#### [Work instructions]
The stretch from the line with "What stands on" through the line with "## A guess before measuring" in the records below: write it out exactly, and nothing else.

───── Records for the task ─────

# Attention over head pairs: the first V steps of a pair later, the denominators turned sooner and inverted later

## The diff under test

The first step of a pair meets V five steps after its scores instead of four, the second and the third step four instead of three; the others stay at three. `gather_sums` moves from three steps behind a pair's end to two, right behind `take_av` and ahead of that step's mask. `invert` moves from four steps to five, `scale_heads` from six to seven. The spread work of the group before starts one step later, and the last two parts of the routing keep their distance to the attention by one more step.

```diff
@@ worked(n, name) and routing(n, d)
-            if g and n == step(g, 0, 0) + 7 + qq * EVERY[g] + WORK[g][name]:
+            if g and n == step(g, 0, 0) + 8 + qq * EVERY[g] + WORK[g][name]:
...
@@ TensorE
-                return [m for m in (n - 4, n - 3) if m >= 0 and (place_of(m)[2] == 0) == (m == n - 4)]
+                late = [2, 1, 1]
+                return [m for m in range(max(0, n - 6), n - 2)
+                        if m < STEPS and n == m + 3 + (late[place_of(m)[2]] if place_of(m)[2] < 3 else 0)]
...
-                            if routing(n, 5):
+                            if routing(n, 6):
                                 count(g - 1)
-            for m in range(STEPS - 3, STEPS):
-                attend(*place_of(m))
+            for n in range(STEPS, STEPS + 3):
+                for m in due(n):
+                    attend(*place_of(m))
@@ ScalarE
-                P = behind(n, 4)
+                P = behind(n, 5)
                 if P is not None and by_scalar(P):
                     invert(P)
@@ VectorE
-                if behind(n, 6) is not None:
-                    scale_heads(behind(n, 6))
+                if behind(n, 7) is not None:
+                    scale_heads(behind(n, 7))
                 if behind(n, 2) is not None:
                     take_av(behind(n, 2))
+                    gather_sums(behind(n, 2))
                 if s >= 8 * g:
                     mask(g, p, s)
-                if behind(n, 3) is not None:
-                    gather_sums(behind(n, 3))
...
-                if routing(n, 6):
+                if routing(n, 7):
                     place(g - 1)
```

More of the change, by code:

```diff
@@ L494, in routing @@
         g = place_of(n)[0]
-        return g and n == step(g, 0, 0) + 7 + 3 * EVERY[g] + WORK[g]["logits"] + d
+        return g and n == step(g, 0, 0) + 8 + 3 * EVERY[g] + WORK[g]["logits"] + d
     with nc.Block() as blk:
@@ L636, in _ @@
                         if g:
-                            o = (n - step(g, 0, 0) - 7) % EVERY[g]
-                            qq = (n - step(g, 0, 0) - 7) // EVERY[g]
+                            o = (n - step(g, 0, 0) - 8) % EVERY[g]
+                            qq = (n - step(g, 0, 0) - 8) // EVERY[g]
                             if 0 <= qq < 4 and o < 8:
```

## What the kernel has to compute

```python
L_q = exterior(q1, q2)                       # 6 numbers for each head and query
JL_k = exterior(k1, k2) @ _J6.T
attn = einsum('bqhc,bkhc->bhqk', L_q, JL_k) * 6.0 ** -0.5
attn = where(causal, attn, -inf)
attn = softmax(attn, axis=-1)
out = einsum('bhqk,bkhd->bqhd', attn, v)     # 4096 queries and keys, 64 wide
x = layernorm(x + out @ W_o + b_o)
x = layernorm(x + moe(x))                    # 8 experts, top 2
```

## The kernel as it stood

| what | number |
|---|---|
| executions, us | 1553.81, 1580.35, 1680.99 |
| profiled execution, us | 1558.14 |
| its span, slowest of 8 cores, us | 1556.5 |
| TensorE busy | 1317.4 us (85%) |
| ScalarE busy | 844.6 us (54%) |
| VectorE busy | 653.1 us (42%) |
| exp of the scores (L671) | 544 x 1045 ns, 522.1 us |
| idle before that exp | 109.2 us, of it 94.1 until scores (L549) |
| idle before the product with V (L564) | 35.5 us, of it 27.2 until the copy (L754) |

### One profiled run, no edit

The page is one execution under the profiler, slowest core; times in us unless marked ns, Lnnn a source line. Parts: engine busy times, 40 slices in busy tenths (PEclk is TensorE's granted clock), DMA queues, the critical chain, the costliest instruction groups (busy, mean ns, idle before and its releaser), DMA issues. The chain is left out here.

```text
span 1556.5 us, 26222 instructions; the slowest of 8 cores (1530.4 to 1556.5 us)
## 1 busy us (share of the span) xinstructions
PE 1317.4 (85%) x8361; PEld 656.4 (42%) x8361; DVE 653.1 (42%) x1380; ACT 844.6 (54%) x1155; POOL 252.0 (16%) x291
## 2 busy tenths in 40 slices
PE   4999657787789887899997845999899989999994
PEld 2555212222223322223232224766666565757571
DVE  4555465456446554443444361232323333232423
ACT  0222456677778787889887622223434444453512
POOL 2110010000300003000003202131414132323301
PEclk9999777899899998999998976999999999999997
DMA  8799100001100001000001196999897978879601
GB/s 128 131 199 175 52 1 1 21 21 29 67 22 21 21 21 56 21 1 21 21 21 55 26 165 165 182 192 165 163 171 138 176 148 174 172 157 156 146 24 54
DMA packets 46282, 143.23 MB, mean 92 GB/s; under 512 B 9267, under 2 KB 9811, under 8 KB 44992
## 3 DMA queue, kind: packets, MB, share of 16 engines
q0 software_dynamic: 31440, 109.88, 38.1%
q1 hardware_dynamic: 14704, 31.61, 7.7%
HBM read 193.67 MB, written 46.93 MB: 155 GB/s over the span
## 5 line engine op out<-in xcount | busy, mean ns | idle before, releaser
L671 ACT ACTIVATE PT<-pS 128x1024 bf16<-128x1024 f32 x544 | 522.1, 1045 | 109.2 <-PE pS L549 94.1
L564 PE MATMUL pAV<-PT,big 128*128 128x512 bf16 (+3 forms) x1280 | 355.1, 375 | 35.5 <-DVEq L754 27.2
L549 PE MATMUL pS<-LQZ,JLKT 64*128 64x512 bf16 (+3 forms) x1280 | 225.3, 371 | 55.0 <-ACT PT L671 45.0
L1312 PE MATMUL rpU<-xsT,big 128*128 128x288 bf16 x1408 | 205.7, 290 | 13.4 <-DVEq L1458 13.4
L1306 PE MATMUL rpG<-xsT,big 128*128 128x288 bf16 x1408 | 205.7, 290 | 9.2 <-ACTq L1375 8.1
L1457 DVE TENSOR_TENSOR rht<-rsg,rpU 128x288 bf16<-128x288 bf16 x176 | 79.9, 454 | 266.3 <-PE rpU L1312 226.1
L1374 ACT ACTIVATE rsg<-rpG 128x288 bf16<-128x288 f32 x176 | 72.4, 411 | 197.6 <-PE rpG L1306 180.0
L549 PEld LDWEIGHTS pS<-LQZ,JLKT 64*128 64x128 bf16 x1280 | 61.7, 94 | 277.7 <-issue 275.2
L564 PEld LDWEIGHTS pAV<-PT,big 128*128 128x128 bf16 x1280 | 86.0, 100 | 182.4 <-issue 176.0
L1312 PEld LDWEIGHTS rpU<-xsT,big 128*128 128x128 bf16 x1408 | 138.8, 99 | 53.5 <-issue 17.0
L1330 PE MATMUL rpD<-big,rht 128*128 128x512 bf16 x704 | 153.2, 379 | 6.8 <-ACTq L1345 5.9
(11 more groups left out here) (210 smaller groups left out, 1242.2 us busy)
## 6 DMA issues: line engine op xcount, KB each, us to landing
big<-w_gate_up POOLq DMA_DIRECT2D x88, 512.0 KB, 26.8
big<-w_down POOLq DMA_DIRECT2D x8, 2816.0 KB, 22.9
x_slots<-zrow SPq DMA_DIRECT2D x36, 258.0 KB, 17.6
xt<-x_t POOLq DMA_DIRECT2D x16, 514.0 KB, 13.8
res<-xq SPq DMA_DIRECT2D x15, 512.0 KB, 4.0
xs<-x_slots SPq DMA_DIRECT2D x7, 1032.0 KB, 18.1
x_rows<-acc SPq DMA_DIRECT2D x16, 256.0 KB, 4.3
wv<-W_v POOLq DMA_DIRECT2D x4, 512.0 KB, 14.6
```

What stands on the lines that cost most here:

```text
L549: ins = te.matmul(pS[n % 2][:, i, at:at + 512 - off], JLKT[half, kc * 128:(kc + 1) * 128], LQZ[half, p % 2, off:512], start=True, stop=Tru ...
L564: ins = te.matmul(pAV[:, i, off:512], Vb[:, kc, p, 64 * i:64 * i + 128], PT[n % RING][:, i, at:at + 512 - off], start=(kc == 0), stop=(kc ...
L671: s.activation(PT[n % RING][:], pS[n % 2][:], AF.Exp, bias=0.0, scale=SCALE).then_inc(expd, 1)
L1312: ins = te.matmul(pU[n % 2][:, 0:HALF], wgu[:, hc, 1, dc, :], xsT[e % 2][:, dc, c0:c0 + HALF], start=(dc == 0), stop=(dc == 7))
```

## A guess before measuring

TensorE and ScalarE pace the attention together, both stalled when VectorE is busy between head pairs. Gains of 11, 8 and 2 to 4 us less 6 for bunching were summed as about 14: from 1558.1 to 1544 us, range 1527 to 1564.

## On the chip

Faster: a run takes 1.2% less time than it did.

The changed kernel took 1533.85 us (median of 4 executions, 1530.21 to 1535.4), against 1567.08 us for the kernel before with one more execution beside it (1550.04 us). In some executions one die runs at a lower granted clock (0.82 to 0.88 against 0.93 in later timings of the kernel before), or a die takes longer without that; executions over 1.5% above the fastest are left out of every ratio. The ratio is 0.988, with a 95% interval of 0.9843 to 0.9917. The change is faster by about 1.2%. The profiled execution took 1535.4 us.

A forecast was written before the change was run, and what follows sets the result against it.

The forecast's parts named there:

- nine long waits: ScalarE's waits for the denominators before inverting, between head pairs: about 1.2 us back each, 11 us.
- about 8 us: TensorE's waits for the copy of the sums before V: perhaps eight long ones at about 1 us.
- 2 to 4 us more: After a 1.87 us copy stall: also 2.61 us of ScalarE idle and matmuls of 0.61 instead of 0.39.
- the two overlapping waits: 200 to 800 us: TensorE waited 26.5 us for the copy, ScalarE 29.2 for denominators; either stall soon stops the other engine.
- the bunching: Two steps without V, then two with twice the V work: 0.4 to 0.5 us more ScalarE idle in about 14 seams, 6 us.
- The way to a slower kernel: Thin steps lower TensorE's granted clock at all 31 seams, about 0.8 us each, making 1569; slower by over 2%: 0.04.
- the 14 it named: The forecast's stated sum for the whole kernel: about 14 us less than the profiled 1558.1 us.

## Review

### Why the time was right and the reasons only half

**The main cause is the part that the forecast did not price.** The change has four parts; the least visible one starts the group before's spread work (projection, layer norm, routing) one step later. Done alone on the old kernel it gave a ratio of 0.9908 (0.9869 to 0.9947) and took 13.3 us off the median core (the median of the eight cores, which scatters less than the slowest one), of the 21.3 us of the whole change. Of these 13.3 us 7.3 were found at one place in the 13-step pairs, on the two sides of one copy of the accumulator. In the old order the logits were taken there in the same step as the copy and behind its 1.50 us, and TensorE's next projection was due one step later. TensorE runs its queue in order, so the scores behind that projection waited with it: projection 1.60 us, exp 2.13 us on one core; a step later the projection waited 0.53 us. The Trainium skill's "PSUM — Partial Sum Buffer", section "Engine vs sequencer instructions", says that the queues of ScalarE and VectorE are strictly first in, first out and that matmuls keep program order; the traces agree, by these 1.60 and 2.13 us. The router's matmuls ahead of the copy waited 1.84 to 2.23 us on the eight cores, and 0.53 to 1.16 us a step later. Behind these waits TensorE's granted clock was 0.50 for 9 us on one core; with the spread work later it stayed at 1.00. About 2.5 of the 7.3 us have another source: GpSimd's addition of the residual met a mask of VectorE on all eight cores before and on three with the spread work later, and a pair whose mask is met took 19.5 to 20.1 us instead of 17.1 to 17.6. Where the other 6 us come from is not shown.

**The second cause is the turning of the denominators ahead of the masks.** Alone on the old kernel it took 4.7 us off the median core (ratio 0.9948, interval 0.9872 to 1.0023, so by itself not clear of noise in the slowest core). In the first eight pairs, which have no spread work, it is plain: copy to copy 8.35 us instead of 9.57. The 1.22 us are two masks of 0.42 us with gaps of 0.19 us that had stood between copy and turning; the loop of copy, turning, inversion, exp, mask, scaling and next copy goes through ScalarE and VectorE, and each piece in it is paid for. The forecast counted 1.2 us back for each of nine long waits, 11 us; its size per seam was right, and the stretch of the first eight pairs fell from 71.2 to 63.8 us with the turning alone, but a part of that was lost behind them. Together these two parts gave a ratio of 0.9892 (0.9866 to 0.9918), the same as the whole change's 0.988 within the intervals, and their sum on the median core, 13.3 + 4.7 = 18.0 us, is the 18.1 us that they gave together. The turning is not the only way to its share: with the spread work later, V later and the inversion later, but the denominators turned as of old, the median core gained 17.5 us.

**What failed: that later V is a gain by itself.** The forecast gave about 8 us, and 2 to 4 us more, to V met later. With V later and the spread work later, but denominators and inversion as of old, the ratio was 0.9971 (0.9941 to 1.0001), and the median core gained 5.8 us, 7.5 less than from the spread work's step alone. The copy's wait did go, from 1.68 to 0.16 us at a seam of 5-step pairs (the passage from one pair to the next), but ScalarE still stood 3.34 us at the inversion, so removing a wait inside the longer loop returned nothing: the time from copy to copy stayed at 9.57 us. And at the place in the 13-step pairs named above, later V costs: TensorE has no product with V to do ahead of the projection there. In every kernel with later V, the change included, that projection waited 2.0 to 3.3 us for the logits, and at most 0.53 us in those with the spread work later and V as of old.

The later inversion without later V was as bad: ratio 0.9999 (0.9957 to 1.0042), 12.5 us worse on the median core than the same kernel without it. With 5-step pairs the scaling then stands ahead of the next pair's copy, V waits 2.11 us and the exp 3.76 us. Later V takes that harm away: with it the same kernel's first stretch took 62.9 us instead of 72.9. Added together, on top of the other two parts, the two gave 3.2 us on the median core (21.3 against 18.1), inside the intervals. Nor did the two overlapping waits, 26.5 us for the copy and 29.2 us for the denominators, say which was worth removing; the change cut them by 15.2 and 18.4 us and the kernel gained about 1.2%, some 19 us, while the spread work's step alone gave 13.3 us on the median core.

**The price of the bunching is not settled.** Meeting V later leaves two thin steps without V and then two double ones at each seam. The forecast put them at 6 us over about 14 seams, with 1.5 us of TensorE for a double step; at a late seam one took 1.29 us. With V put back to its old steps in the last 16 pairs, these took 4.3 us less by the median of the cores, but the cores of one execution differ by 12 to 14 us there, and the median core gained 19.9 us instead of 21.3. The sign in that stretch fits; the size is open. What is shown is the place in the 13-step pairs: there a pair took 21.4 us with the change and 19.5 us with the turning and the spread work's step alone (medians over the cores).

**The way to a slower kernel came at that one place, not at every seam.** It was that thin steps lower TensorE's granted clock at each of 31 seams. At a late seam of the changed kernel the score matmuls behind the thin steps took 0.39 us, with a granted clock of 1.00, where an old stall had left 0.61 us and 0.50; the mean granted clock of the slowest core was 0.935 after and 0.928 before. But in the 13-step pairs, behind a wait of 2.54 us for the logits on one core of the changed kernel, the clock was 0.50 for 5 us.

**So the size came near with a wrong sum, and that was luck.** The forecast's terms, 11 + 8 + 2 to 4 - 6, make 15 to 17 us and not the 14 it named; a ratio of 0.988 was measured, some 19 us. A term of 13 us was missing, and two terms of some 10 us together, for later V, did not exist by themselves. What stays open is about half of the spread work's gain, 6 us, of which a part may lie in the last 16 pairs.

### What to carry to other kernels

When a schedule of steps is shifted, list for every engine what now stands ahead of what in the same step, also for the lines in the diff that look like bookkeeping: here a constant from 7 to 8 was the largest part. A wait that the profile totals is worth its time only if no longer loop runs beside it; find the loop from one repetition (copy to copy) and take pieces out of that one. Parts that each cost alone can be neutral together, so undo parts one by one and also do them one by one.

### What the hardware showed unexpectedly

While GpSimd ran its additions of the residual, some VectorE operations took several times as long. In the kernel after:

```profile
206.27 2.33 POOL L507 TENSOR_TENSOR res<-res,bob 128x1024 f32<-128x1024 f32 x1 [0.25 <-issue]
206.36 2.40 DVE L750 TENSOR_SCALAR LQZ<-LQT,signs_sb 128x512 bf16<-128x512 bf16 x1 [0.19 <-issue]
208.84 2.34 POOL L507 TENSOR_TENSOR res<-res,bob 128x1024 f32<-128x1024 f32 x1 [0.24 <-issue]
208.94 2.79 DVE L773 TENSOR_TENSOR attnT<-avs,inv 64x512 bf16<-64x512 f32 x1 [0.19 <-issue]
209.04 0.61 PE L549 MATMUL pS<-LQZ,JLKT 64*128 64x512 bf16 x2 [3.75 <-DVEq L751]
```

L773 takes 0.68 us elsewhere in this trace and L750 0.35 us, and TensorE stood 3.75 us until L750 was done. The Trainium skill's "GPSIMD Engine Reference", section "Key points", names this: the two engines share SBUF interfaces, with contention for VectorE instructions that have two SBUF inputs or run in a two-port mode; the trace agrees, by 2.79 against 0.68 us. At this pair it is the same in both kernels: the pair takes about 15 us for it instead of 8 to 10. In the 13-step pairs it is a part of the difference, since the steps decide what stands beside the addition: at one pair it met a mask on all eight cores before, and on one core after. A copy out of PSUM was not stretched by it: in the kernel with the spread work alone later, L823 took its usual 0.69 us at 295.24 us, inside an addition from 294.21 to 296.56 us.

─────

#### [Written response]
What stands on the lines that cost most here:

```text
L549: ins = te.matmul(pS[n % 2][:, i, at:at + 512 - off], JLKT[half, kc * 128:(kc + 1) * 128], LQZ[half, p % 2, off:512], start=True, stop=Tru ...
L564: ins = te.matmul(pAV[:, i, off:512], Vb[:, kc, p, 64 * i:64 * i + 128], PT[n % RING][:, i, at:at + 512 - off], start=(kc == 0), stop=(kc ...
L671: s.activation(PT[n % RING][:], pS[n % 2][:], AF.Exp, bias=0.0, scale=SCALE).then_inc(expd, 1)
L1312: ins = te.matmul(pU[n % 2][:, 0:HALF], wgu[:, hc, 1, dc, :], xsT[e % 2][:, dc, c0:c0 + HALF], start=(dc == 0), stop=(dc == 7))
```

## A guess before measuring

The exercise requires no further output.